(Work request)
Within the entries below, find the portion that opens with the line containing "the whole tile." and closes with the line containing "puts 127 edges". Retype that portion exactly and only.

(Dataset excerpts)

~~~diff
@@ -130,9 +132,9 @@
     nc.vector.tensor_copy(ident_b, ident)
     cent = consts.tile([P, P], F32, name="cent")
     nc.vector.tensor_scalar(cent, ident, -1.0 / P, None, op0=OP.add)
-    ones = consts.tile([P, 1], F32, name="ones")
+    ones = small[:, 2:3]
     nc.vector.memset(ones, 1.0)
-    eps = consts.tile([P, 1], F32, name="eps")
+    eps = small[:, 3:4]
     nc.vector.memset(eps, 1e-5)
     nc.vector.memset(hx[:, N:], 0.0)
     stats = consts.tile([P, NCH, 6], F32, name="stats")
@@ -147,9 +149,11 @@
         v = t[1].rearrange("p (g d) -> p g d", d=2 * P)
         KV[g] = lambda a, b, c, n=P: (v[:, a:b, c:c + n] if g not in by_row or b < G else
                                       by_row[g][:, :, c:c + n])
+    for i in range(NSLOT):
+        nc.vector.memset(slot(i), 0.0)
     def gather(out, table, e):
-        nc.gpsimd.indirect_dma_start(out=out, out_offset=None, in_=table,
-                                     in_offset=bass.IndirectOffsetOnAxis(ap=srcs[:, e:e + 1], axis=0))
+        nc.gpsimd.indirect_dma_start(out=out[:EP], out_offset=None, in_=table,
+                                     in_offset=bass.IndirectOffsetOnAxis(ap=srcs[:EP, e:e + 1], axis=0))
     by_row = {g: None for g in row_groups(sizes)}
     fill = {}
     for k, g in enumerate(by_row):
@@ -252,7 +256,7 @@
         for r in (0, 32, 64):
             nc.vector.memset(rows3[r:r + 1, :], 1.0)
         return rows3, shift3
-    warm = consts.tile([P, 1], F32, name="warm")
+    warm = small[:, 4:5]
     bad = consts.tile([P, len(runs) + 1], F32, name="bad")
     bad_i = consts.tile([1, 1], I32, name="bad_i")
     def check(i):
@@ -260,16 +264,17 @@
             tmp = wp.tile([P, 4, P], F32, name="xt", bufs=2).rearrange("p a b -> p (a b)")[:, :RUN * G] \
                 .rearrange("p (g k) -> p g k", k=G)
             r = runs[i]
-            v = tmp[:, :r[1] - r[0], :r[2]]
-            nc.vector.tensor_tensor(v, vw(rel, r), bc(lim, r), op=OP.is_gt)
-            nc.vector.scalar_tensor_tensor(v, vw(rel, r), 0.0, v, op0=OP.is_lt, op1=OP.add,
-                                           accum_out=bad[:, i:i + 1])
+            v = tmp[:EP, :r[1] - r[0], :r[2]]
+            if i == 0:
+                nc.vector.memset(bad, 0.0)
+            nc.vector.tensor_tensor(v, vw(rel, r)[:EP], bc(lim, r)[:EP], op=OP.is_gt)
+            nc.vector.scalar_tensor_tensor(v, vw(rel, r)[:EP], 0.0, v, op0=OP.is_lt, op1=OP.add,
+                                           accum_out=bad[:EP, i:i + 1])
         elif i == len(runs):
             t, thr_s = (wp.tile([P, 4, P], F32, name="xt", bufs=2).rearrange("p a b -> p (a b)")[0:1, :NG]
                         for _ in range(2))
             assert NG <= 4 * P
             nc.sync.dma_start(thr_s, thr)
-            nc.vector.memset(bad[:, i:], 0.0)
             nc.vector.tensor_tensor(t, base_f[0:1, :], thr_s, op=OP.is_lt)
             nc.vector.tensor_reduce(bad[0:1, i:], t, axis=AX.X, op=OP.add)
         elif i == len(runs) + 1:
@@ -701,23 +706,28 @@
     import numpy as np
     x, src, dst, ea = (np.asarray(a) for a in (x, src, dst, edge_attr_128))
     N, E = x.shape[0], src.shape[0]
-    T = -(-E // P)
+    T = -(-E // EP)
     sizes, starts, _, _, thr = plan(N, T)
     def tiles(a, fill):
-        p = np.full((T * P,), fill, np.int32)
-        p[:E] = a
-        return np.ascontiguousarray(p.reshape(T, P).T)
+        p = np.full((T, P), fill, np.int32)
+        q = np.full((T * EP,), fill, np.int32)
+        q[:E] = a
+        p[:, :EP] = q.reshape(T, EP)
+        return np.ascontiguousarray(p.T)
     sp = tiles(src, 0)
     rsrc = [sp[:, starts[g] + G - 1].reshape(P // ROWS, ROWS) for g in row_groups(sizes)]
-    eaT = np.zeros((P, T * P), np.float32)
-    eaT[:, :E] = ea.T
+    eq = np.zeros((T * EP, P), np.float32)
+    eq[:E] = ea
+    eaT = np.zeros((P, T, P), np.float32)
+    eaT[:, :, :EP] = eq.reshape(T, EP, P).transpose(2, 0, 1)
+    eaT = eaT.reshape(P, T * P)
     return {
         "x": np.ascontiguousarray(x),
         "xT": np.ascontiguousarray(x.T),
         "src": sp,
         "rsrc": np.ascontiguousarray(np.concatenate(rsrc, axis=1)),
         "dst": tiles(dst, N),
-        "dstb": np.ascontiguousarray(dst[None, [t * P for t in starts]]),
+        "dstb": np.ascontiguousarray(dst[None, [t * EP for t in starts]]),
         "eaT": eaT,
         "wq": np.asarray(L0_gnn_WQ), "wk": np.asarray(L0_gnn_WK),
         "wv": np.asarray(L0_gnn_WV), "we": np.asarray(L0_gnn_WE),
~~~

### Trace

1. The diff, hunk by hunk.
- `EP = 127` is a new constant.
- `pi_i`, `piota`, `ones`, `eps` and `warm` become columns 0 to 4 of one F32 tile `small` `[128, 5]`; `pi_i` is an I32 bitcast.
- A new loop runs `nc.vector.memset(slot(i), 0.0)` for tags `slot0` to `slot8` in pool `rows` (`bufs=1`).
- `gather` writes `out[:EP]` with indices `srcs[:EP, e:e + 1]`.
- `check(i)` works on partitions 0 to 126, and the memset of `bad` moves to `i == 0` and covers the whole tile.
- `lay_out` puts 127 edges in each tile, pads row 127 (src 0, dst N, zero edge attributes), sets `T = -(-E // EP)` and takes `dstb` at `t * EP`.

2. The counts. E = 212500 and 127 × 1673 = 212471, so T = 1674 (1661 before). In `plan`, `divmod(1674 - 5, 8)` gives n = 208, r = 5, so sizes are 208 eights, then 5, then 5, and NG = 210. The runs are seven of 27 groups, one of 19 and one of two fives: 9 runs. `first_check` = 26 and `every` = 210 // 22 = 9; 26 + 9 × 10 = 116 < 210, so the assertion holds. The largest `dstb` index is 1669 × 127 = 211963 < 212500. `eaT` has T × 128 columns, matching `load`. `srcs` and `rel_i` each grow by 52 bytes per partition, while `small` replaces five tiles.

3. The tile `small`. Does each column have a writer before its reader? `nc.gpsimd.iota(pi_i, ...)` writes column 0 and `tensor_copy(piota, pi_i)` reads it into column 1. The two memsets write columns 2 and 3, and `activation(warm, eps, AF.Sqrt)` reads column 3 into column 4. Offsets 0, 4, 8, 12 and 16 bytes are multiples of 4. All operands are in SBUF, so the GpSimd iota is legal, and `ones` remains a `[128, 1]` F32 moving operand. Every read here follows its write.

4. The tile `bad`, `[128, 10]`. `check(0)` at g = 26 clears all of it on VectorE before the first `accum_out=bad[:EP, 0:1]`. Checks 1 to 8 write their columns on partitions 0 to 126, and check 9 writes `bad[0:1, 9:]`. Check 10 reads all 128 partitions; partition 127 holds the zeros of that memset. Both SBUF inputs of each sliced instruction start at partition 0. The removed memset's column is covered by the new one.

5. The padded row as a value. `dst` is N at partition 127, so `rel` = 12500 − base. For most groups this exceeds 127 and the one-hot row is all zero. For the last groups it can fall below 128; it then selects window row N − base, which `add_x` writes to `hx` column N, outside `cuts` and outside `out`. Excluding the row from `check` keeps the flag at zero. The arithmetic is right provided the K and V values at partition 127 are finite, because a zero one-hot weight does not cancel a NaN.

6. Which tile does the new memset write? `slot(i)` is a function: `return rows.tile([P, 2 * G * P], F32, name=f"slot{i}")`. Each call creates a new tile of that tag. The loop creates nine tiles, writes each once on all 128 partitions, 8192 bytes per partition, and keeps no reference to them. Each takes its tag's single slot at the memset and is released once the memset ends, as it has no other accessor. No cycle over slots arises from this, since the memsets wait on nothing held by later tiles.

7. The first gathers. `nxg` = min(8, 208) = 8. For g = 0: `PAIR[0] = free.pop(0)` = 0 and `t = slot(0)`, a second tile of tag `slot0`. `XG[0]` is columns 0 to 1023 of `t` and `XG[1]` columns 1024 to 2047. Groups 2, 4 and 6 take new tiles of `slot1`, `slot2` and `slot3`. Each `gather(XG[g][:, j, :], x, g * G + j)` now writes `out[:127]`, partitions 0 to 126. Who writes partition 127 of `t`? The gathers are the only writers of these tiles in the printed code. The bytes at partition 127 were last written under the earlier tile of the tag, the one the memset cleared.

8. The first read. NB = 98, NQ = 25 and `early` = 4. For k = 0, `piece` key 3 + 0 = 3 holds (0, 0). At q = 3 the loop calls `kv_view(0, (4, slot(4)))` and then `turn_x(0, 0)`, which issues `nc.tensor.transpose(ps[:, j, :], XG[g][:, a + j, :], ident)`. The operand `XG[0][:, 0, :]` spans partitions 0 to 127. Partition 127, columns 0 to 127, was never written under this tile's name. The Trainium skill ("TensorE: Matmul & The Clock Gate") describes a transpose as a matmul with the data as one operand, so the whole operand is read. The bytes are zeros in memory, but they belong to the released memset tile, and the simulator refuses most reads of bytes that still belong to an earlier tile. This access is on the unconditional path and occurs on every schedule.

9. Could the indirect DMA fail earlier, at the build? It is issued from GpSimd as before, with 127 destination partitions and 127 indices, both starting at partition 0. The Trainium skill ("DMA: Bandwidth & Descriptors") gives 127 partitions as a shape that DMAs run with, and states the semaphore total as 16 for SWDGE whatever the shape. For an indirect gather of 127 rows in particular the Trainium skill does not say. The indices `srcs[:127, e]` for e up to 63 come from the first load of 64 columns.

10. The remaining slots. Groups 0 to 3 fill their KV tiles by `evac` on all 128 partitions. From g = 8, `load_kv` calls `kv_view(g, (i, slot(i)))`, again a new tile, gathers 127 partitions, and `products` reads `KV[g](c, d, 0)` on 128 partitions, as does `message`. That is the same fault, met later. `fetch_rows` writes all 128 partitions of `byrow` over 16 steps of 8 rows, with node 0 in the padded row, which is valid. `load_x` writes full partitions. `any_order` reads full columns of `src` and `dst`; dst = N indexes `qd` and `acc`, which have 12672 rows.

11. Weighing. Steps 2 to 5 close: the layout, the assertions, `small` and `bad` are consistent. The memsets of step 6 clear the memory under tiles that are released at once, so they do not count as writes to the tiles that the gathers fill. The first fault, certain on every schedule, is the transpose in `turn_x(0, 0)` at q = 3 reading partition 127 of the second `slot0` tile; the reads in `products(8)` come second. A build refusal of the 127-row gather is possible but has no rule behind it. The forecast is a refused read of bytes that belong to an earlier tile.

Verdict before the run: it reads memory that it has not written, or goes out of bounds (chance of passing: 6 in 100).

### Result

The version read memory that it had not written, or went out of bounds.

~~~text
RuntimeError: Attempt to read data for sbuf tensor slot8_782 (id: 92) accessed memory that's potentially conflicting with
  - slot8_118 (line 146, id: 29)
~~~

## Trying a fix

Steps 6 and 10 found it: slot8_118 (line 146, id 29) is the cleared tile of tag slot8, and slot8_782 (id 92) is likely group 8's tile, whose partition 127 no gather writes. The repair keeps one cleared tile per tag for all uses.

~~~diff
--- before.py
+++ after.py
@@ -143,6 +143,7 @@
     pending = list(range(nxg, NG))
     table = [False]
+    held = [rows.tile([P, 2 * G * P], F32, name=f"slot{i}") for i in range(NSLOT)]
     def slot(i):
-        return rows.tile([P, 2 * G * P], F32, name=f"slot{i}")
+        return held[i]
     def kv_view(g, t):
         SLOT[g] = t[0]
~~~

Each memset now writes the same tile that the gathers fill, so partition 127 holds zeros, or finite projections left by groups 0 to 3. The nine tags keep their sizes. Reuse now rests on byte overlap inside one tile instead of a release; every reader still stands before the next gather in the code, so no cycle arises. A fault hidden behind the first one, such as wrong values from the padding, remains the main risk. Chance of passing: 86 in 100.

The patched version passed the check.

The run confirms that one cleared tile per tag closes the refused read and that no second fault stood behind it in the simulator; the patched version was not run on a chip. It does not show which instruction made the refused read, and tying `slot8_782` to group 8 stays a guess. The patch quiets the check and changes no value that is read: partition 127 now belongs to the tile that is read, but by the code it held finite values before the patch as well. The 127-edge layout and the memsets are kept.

(Written response)
- `check(i)` works on partitions 0 to 126, and the memset of `bad` moves to `i == 0` and covers the whole tile.
- `lay_out` puts 127 edges in each tile, pads row 127 (src 0, dst N, zero edge attributes), sets `T = -(-E // EP)` and takes `dstb` at `t * EP`.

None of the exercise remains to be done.